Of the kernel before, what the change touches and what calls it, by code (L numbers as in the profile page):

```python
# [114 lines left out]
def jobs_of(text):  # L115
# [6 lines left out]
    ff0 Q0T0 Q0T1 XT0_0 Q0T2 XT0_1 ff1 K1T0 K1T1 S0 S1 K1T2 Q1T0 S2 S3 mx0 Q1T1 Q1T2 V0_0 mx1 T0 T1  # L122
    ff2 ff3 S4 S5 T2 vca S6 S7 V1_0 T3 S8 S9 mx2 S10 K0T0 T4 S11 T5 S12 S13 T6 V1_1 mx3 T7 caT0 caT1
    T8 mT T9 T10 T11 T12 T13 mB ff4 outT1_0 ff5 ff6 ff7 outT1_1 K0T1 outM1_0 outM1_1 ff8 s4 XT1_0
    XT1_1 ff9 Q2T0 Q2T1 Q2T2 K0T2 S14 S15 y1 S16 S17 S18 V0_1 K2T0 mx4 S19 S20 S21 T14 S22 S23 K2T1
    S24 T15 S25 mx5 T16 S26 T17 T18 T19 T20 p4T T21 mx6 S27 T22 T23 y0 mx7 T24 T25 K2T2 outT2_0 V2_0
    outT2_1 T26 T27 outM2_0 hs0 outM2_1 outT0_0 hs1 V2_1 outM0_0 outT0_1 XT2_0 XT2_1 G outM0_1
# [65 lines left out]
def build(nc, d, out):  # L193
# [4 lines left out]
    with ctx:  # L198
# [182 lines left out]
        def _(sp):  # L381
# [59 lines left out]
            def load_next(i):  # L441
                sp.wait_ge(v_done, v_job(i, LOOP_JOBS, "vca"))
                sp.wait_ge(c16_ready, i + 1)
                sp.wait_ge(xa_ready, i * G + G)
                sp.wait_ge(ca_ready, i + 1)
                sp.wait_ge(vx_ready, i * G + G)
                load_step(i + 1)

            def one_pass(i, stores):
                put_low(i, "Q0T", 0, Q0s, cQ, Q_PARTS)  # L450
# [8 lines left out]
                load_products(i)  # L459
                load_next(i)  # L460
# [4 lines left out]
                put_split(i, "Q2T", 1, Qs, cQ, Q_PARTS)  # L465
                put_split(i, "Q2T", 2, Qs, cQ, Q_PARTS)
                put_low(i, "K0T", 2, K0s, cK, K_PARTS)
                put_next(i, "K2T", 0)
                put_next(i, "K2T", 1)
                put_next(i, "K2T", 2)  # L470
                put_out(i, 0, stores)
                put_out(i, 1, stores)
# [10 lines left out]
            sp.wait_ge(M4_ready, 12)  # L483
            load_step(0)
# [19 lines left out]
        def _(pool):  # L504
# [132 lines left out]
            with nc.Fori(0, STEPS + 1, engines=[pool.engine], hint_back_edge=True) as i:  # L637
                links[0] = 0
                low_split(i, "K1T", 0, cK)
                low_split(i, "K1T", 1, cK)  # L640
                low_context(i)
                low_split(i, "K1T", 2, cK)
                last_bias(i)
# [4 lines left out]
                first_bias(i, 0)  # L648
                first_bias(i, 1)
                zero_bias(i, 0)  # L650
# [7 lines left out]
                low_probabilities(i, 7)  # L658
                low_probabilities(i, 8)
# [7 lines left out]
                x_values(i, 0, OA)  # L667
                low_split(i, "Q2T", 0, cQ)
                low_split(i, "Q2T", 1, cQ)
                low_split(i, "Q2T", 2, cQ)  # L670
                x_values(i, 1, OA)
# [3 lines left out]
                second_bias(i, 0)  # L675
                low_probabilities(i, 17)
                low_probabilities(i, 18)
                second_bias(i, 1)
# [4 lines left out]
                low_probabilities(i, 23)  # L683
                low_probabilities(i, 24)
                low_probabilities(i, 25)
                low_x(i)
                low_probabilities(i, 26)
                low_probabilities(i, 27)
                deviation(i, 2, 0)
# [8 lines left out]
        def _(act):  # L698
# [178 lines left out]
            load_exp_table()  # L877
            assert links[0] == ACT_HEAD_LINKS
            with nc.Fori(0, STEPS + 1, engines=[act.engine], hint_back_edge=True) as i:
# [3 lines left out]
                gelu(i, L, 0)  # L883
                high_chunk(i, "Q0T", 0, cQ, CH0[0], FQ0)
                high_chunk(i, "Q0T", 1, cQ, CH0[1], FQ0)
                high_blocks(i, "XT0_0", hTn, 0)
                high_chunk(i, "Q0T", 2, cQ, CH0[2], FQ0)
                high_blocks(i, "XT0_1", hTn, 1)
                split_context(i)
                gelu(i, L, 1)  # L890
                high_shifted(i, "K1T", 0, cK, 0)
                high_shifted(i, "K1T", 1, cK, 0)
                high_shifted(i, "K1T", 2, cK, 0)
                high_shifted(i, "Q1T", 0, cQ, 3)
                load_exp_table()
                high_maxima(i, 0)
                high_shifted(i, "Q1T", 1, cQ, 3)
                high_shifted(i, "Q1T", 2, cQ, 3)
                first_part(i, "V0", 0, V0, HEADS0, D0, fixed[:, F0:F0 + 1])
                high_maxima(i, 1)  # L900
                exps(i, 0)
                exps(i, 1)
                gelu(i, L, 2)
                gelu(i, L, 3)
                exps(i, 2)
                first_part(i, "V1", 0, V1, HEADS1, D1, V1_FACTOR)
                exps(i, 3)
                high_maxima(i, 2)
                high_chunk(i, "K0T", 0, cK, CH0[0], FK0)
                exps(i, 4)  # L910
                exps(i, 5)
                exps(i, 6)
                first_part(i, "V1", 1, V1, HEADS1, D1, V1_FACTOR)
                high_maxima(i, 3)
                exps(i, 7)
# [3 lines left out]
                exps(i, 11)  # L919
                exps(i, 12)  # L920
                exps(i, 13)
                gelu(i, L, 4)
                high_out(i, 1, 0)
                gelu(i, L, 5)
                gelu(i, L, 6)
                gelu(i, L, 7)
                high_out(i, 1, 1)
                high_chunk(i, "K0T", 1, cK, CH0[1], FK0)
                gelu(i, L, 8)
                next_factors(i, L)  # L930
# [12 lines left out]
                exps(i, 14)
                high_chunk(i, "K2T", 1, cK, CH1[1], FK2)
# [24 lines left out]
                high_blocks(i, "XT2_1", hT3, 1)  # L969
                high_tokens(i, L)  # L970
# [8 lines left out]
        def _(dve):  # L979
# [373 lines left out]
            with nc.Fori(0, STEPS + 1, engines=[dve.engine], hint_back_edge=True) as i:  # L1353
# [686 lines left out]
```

### EXERCISE DETAILS
A single number is the whole answer: the number of lines in the entries that include "True".

### THE COMPLETED TASK
3